━━━ RECORD EXTRACTS ━━━

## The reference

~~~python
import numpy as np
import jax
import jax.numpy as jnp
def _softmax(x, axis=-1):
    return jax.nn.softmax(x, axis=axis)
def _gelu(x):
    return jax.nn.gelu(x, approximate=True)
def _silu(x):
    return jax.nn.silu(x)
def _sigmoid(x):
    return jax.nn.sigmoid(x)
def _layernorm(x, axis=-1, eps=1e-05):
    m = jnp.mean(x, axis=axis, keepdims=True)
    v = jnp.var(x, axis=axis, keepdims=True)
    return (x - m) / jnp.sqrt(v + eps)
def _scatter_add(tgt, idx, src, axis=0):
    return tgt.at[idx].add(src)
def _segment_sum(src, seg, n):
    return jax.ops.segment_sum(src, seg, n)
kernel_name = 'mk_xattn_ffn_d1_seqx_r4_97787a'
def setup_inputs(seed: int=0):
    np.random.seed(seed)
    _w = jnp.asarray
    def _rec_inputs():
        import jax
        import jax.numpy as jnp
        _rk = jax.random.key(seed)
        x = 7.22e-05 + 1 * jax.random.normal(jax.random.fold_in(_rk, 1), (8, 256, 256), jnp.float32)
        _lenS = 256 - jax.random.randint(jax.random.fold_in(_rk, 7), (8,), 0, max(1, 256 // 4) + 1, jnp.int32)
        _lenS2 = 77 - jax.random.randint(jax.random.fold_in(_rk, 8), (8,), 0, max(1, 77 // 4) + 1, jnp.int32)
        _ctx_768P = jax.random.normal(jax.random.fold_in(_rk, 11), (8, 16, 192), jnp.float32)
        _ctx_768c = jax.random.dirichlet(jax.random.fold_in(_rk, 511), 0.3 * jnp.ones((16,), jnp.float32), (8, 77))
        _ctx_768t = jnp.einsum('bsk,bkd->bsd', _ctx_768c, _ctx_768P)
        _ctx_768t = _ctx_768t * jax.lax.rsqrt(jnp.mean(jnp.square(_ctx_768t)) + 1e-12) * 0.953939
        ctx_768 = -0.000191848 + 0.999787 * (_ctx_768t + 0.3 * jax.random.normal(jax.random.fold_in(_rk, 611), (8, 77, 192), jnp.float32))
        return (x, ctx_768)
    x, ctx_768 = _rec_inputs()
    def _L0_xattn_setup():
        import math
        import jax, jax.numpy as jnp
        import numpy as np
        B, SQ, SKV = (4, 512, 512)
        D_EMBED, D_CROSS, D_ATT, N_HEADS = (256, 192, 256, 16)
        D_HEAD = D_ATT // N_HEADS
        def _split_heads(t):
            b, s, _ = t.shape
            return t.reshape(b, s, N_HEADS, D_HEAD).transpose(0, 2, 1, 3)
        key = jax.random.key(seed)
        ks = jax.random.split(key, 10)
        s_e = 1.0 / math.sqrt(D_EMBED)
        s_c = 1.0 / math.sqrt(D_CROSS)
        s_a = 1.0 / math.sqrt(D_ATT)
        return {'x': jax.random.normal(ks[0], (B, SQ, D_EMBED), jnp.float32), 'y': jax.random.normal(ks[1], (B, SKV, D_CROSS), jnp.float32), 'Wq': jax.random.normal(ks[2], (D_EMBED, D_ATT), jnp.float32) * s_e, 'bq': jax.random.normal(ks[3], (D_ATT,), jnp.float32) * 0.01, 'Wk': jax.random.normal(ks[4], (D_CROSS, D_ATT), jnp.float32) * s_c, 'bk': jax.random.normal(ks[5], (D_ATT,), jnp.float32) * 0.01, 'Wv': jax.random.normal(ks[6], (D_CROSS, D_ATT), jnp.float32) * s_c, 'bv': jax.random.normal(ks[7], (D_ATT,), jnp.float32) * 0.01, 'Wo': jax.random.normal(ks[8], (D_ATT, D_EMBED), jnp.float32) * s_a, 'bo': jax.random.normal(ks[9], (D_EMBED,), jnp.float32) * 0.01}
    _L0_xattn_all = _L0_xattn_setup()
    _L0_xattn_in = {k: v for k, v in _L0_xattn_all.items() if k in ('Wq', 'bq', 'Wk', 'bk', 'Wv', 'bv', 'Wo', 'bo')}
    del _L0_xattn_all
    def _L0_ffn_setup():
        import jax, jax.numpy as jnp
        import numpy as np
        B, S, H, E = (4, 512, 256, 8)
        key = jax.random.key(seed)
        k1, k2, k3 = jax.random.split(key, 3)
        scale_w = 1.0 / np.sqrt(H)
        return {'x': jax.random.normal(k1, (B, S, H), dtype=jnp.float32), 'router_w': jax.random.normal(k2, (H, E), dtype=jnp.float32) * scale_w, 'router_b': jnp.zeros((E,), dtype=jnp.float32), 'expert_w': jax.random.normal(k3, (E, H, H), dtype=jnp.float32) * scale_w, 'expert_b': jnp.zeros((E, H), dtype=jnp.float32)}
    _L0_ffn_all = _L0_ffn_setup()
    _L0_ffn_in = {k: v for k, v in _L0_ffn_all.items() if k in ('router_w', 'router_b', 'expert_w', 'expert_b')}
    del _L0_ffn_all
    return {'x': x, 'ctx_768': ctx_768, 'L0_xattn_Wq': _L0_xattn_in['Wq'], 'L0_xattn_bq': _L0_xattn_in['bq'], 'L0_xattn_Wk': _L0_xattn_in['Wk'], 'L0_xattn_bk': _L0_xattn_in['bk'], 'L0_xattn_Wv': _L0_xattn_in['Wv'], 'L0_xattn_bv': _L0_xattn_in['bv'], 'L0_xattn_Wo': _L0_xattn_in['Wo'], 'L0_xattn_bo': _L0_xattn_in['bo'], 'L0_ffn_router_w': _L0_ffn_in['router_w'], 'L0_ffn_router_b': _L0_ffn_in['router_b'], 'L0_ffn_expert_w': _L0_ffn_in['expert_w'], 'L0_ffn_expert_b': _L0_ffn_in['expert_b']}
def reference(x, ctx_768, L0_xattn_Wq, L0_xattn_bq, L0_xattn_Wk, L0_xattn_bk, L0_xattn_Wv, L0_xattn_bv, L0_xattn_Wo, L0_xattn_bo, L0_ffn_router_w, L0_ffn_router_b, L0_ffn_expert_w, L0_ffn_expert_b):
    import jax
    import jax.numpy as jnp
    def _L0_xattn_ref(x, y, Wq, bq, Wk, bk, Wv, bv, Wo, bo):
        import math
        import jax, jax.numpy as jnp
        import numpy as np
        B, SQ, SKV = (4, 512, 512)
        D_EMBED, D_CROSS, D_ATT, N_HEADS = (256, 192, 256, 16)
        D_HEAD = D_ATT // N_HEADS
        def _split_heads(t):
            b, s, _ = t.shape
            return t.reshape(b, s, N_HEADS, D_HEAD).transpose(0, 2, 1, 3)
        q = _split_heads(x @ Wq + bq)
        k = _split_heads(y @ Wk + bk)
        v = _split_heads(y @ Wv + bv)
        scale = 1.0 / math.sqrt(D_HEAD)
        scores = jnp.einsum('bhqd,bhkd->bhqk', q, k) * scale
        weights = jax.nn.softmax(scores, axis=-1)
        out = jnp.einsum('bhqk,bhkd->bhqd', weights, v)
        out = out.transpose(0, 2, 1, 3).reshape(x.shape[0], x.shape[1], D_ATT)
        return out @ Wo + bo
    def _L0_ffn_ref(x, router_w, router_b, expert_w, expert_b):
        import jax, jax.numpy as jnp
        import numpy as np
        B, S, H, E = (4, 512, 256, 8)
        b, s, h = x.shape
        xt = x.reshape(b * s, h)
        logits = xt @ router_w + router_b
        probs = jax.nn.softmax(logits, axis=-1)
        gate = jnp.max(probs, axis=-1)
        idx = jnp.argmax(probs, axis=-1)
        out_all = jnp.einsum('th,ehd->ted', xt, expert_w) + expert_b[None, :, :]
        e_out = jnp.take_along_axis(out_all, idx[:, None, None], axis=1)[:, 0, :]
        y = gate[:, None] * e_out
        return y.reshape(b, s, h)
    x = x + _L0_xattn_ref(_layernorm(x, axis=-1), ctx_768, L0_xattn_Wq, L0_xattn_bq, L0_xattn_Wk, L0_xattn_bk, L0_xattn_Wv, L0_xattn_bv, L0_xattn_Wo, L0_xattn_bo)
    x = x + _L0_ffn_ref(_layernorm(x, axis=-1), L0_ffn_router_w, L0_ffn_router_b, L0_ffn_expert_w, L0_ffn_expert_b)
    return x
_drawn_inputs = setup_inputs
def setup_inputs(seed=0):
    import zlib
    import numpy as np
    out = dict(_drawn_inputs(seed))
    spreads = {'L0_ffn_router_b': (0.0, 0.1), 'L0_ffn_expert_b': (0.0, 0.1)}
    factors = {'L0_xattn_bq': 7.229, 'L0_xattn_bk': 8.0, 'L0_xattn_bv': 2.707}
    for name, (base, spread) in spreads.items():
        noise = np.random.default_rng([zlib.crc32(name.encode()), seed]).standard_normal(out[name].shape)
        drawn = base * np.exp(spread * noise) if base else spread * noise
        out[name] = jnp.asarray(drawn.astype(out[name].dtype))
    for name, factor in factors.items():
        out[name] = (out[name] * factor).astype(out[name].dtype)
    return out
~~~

━━━

Retype exactly the lines above, from the one with "logits = xt @ router_w + router_b" through the one with "drawn = base", inclusive.

EXPECTED ANSWER:
        logits = xt @ router_w + router_b
        probs = jax.nn.softmax(logits, axis=-1)
        gate = jnp.max(probs, axis=-1)
        idx = jnp.argmax(probs, axis=-1)
        out_all = jnp.einsum('th,ehd->ted', xt, expert_w) + expert_b[None, :, :]
        e_out = jnp.take_along_axis(out_all, idx[:, None, None], axis=1)[:, 0, :]
        y = gate[:, None] * e_out
        return y.reshape(b, s, h)
    x = x + _L0_xattn_ref(_layernorm(x, axis=-1), ctx_768, L0_xattn_Wq, L0_xattn_bq, L0_xattn_Wk, L0_xattn_bk, L0_xattn_Wv, L0_xattn_bv, L0_xattn_Wo, L0_xattn_bo)
    x = x + _L0_ffn_ref(_layernorm(x, axis=-1), L0_ffn_router_w, L0_ffn_router_b, L0_ffn_expert_w, L0_ffn_expert_b)
    return x
_drawn_inputs = setup_inputs
def setup_inputs(seed=0):
    import zlib
    import numpy as np
    out = dict(_drawn_inputs(seed))
    spreads = {'L0_ffn_router_b': (0.0, 0.1), 'L0_ffn_expert_b': (0.0, 0.1)}
    factors = {'L0_xattn_bq': 7.229, 'L0_xattn_bk': 8.0, 'L0_xattn_bv': 2.707}
    for name, (base, spread) in spreads.items():
        noise = np.random.default_rng([zlib.crc32(name.encode()), seed]).standard_normal(out[name].shape)
        drawn = base * np.exp(spread * noise) if base else spread * noise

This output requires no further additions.